Forever Young: Dr James Stark featured in The Lancet
Exploring new histories of rejuvenation and anti-ageing in one of the world's leading medical journals.
Where do our modern ideas about anti-ageing come from? We have a tendency to think of commercial anti-ageing as a recent phenomenon, but it has a long history, stretching back well before the twentieth century. Dr James Stark has a new article published in the prestigious medical journal The Lancet which explores exactly this issue.

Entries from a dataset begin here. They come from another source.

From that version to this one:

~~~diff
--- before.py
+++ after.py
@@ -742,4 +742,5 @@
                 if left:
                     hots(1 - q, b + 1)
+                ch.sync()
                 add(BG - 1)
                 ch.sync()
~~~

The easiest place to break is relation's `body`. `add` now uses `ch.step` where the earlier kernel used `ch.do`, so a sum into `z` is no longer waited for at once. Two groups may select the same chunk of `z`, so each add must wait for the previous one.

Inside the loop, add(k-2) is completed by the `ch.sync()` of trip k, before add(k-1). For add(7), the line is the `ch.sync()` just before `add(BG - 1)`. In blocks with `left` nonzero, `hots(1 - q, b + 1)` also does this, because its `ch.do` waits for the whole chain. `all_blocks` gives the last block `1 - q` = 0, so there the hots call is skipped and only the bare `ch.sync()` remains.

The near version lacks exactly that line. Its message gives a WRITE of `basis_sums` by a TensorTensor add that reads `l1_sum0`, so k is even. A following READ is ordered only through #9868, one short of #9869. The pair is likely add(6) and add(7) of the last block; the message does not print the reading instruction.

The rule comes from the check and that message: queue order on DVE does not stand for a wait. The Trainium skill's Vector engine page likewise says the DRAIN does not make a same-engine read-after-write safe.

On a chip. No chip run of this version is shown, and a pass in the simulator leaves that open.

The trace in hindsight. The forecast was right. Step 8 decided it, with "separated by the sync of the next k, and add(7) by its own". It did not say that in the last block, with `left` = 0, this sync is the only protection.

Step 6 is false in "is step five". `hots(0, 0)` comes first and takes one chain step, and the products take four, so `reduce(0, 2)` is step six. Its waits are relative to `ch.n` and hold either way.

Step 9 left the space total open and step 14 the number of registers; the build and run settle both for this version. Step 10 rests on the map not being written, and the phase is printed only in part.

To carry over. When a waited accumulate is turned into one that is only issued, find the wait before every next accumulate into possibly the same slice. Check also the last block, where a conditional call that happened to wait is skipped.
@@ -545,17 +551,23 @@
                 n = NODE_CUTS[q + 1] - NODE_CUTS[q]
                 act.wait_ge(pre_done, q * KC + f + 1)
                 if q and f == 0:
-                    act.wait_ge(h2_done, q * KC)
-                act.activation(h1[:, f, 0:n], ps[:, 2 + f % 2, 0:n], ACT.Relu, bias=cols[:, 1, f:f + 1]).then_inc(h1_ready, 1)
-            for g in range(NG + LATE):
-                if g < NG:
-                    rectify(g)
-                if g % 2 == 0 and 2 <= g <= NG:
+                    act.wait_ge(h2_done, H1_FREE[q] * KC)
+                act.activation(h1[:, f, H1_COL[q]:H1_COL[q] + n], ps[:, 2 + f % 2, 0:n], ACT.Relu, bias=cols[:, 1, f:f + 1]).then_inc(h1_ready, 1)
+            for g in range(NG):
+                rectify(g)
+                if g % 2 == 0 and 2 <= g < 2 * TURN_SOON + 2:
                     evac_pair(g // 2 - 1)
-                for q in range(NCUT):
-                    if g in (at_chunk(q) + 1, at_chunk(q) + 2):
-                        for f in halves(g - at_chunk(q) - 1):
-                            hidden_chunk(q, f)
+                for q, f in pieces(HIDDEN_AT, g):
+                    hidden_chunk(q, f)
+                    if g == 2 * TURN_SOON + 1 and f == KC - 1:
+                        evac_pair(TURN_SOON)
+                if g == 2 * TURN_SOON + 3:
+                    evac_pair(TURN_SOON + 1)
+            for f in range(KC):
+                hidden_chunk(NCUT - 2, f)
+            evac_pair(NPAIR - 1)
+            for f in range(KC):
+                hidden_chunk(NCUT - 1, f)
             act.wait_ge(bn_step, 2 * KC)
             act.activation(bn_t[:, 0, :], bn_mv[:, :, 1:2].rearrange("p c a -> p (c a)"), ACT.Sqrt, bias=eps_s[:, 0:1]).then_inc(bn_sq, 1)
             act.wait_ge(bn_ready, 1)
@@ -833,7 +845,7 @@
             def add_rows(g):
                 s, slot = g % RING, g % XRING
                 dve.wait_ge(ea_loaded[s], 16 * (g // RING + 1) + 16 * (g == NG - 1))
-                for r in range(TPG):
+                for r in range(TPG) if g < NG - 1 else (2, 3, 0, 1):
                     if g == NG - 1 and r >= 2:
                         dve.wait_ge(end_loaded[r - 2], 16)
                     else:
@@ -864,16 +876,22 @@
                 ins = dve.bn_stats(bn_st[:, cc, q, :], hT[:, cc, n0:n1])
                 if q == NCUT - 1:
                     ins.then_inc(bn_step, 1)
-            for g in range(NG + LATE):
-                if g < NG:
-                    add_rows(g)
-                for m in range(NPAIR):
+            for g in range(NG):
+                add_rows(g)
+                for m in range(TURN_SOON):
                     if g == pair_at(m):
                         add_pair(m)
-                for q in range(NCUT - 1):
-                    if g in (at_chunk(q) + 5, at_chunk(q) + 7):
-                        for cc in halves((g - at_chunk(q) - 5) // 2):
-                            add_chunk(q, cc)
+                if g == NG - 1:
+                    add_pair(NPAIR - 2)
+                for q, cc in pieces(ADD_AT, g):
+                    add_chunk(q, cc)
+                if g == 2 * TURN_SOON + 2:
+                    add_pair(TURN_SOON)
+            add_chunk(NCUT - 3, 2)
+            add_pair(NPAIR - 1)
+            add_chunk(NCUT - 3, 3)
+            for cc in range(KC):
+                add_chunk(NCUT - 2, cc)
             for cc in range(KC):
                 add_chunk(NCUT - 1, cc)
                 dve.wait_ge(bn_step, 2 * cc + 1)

In his article, "The Age of Youth", Dr Stark traces the origins of modern electrotherapy to the eighteenth century and argues that some of the ideas and products which we might now think of as being "quack", such as the Overbeck Rejuvenator which first appeared in the 1920s, had much in common with mainstream medicine and biomedical science, providing a headache for the medical profession who struggled to denounce these devices.
As part of his new AHRC Fellowship project, Endless Possibilities of Rejuvenation, Dr Stark is examining how the interwar period in Britain saw the popularisation of a huge range of strategies for slowing, stopping or even reversing the ageing process. These treatments and products included everything from the latest fad diet or exercise trend to surgical procedures designed to boost the levels of testosterone in the body.
The overall project involves collaborations with our longstanding partners at the Thackray Medical Museum in Leeds as well as Boots and the National Trust. The Fellowship will run until September 2018 as Dr Stark works on a new book - The Age of Youth - which will reveal for the first time how modern anti-ageing and rejuvenation began in Britain.